**** Data for this task
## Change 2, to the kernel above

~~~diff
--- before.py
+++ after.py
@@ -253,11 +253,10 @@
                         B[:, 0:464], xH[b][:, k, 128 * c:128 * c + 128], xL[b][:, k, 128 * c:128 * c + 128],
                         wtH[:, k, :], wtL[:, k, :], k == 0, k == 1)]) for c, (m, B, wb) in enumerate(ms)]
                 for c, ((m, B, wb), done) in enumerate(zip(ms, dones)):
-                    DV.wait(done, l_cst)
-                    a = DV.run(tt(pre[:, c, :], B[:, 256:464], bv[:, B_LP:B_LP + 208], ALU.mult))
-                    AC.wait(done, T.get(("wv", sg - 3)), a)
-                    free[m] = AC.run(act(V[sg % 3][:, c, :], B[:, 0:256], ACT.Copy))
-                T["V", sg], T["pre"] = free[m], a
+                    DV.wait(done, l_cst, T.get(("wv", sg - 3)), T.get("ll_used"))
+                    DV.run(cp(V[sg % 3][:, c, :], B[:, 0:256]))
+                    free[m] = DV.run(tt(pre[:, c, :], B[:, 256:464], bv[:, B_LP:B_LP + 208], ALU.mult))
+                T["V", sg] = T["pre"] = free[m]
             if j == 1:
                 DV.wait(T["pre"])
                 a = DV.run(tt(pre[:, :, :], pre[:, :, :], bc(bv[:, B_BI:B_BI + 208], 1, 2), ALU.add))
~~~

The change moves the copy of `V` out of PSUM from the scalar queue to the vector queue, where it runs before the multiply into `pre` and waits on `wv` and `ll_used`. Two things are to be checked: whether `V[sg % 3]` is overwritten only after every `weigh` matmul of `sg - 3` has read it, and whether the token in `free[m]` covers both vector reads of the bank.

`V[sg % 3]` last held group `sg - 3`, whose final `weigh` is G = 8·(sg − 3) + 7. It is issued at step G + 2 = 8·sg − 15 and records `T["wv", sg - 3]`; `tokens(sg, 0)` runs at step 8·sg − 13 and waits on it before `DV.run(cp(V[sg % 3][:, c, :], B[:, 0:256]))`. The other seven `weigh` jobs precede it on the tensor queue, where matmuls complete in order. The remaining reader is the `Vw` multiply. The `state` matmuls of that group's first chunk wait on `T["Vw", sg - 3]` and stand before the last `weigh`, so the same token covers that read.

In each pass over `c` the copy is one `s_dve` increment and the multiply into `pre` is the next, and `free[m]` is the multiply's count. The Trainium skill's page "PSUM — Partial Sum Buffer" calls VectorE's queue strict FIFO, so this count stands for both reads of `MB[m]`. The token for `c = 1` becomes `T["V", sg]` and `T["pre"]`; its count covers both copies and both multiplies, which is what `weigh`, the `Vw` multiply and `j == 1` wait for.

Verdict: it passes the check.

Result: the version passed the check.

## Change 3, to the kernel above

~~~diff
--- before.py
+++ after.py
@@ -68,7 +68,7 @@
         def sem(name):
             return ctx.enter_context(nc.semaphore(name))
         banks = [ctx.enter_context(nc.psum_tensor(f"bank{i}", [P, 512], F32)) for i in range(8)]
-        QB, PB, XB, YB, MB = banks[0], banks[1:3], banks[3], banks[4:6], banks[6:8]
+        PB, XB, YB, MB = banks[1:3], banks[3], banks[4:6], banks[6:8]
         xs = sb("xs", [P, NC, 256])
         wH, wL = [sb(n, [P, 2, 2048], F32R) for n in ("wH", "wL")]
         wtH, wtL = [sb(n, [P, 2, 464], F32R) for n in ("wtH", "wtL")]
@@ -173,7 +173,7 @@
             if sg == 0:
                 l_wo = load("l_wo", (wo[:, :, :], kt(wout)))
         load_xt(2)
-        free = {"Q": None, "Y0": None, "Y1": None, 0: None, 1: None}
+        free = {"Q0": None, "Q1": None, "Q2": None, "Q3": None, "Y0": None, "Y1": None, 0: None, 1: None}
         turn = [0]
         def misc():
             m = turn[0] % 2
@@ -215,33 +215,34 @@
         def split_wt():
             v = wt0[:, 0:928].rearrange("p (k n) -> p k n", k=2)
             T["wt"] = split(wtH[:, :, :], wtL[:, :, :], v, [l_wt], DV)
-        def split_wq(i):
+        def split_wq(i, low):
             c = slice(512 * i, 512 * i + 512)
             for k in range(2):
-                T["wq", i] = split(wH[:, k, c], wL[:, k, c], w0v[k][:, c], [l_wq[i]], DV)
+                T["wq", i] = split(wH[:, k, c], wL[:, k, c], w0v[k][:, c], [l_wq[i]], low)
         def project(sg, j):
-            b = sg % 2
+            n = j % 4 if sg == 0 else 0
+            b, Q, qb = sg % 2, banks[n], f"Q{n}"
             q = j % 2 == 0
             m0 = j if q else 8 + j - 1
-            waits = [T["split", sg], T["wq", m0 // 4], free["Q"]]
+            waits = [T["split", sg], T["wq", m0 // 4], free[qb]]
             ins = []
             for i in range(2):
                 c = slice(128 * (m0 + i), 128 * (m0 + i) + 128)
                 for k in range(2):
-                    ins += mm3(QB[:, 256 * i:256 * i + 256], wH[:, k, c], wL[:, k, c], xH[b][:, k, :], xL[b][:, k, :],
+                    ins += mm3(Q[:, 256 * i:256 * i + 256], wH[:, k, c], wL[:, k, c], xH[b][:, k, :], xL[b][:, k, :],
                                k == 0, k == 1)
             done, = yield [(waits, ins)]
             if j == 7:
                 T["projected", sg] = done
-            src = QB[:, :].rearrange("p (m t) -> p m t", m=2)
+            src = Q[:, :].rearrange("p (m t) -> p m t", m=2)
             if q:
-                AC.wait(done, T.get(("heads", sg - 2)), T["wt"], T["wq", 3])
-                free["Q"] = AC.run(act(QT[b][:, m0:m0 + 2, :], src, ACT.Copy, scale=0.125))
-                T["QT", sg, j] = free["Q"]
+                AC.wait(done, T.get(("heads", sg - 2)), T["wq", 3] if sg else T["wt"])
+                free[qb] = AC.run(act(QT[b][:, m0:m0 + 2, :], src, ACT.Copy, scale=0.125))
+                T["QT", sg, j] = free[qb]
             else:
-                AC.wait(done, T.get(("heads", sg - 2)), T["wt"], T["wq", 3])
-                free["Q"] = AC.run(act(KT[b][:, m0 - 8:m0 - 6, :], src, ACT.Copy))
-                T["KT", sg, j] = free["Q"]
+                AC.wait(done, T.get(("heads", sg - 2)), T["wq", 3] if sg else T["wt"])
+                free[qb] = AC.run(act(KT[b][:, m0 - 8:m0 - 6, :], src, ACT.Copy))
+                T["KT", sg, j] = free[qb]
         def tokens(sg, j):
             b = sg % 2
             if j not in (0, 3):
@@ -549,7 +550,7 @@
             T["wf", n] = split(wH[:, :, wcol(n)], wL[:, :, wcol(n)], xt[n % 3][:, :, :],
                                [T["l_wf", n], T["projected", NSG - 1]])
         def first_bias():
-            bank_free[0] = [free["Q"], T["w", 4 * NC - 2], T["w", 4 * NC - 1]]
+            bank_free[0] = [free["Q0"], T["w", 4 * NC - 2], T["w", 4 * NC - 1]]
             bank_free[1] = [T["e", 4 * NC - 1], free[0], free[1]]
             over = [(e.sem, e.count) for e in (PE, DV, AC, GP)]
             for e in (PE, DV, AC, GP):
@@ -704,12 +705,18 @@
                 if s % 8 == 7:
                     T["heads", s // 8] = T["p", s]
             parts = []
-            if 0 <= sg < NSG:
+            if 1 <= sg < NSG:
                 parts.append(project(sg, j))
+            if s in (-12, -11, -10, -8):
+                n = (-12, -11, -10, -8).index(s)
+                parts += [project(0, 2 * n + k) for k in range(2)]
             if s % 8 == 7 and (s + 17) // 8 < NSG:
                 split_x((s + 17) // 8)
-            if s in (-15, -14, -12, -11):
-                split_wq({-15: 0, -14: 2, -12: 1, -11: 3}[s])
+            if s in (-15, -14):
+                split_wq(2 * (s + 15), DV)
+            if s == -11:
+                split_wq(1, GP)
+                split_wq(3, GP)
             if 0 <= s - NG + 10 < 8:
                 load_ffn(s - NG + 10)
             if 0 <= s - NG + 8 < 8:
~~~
********
**** Data for this task
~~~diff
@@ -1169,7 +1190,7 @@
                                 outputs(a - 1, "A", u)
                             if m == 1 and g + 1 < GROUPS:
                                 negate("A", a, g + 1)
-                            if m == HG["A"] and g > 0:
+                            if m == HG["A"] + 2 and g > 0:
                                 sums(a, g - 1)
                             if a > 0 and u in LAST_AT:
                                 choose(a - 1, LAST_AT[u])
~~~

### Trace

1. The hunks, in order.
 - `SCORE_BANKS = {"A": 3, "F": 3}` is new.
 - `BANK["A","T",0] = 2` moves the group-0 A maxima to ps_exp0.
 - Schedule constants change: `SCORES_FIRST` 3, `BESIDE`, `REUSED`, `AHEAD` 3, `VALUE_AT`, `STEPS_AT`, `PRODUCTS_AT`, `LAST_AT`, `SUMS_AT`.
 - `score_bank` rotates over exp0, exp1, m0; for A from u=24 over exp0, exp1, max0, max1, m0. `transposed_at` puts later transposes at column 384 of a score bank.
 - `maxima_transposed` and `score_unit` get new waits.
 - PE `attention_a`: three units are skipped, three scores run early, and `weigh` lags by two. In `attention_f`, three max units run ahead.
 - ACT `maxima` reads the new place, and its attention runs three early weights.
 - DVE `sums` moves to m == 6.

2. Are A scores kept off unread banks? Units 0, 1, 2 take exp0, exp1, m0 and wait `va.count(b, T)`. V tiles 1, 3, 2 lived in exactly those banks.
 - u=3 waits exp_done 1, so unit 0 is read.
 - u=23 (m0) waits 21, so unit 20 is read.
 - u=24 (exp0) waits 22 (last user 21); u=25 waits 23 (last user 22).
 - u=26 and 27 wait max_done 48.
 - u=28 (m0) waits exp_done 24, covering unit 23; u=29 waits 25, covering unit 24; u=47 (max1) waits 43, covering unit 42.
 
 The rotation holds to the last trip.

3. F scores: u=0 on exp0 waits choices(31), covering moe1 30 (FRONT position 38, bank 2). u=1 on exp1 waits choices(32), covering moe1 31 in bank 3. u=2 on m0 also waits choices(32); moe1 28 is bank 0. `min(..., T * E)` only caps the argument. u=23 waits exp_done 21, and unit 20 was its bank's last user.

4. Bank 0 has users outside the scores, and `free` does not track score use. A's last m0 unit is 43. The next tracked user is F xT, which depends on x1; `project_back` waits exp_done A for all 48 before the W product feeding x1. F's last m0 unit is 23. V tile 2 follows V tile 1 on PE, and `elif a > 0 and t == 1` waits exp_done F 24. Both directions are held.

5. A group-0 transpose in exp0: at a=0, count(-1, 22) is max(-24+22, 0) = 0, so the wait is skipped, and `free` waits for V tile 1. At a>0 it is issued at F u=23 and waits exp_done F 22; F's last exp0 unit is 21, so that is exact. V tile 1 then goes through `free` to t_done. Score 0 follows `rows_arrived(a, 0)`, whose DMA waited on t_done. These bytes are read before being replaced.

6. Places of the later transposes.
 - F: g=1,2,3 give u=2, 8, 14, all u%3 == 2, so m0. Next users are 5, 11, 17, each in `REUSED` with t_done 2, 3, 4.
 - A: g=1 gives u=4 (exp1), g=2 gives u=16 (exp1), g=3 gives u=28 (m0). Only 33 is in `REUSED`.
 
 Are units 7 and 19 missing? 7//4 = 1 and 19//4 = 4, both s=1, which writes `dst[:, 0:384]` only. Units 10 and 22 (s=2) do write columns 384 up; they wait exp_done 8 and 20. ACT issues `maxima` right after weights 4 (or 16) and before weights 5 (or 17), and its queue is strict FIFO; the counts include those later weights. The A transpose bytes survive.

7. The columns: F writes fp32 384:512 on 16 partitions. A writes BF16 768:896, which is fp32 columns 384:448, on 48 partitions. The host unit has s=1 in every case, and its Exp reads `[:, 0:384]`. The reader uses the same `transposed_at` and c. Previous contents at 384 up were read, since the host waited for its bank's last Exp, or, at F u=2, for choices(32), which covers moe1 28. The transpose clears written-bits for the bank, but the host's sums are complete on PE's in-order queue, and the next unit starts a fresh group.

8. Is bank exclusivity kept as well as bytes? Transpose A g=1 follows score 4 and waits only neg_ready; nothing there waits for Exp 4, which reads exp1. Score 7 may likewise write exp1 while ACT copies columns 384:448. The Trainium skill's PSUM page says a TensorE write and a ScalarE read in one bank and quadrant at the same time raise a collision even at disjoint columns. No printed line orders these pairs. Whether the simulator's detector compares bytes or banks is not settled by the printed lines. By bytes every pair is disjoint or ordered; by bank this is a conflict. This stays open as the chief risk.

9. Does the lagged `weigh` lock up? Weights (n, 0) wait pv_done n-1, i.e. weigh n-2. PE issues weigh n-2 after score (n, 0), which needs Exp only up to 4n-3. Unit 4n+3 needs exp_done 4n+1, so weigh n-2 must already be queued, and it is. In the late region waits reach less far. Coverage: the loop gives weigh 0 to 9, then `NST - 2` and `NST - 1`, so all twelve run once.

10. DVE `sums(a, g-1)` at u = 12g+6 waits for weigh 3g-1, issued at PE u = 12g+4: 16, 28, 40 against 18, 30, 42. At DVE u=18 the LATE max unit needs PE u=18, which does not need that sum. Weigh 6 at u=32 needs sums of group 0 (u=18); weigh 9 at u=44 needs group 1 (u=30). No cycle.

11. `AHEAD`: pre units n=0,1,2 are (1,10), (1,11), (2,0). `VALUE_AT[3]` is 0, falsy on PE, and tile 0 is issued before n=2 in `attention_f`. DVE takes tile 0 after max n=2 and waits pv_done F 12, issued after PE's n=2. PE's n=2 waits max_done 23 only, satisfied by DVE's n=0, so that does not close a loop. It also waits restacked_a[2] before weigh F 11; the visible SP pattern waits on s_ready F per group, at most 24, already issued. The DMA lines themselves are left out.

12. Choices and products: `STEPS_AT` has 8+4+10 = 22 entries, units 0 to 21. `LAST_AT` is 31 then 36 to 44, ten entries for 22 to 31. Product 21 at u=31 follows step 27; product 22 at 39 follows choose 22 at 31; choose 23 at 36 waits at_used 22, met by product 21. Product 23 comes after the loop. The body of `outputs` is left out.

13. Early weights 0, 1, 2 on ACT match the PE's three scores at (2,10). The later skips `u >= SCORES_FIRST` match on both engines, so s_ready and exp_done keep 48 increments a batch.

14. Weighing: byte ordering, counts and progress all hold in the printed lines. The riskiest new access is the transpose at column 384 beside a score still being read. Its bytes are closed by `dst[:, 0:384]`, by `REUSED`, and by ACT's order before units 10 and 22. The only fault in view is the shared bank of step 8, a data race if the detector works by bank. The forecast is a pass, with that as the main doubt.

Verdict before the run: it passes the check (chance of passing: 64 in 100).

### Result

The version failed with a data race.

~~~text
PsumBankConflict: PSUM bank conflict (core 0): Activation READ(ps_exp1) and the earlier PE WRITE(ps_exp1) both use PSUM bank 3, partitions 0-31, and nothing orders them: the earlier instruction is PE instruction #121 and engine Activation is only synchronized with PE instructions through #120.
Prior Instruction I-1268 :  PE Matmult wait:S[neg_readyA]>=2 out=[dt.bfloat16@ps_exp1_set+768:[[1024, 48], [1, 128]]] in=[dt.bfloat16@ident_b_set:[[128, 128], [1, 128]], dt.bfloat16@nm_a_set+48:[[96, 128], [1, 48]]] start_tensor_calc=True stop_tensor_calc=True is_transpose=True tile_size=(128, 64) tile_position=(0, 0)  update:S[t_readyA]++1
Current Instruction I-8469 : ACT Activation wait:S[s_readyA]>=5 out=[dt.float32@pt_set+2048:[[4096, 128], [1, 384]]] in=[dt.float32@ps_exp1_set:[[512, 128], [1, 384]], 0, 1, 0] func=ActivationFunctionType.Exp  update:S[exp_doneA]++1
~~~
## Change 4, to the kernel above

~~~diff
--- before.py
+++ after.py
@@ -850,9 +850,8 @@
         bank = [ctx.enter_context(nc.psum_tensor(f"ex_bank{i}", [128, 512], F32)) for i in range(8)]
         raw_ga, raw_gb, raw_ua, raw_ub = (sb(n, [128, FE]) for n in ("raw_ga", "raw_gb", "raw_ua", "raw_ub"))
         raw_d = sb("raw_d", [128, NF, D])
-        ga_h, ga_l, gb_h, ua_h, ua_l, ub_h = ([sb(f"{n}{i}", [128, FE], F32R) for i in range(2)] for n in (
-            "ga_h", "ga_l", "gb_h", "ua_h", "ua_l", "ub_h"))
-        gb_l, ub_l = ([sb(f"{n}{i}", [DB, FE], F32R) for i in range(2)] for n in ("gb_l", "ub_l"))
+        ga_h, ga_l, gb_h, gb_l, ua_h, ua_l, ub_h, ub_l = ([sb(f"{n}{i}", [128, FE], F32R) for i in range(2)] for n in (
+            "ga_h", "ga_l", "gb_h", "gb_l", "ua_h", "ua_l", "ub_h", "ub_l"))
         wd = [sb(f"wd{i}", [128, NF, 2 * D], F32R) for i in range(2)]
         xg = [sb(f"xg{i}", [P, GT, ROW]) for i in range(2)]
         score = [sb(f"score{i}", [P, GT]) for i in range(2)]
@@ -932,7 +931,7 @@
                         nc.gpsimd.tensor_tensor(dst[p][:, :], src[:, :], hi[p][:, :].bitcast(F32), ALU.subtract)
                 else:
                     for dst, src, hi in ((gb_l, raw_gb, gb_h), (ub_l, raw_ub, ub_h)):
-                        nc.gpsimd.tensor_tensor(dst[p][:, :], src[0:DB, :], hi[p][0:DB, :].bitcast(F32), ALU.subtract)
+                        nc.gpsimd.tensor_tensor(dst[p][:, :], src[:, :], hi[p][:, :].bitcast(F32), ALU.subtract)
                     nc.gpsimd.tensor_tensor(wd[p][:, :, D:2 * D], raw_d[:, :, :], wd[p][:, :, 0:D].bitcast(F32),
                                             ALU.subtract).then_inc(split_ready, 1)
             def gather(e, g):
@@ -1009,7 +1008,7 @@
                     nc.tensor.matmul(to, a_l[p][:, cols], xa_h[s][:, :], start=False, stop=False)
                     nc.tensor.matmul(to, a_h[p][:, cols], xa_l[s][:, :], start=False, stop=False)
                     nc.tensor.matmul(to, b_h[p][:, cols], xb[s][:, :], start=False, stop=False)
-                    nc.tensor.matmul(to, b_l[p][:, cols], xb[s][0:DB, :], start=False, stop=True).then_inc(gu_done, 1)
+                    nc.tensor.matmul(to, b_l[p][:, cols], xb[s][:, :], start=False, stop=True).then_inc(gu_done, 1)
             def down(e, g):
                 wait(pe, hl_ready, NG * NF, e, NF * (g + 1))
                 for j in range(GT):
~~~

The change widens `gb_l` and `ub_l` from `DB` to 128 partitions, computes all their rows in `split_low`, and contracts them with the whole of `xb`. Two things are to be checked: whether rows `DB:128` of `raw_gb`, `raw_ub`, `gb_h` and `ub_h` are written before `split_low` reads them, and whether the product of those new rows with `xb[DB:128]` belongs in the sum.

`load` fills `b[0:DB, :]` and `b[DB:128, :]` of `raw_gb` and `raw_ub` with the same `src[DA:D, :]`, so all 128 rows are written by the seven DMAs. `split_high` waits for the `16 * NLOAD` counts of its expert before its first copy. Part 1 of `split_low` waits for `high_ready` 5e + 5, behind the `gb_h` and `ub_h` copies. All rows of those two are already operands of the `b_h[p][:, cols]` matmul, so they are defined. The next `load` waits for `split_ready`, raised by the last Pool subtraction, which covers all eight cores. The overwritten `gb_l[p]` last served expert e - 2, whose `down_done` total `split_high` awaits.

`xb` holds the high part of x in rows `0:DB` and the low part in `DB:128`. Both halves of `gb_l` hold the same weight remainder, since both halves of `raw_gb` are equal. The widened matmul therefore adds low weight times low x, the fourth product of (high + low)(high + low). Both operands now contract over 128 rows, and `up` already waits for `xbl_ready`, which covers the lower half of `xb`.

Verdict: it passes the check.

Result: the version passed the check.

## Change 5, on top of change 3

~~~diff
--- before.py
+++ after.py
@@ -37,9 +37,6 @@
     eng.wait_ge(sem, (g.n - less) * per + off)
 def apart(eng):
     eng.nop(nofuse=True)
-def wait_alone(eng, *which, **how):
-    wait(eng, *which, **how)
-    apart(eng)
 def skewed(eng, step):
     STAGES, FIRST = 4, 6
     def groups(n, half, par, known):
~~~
********
How to complete this task:
Return only the lines between the one holding "- u=24 (exp0)" and the one holding "4. Bank 0 has", inclusive, exactly as they appear above.

Task solution:
 - u=24 (exp0) waits 22 (last user 21); u=25 waits 23 (last user 22).
 - u=26 and 27 wait max_done 48.
 - u=28 (m0) waits exp_done 24, covering unit 23; u=29 waits 25, covering unit 24; u=47 (max1) waits 43, covering unit 42.
 
 The rotation holds to the last trip.

3. F scores: u=0 on exp0 waits choices(31), covering moe1 30 (FRONT position 38, bank 2). u=1 on exp1 waits choices(32), covering moe1 31 in bank 3. u=2 on m0 also waits choices(32); moe1 28 is bank 0. `min(..., T * E)` only caps the argument. u=23 waits exp_done 21, and unit 20 was its bank's last user.

4. Bank 0 has users outside the scores, and `free` does not track score use. A's last m0 unit is 43. The next tracked user is F xT, which depends on x1; `project_back` waits exp_done A for all 48 before the W product feeding x1. F's last m0 unit is 23. V tile 2 follows V tile 1 on PE, and `elif a > 0 and t == 1` waits exp_done F 24. Both directions are held.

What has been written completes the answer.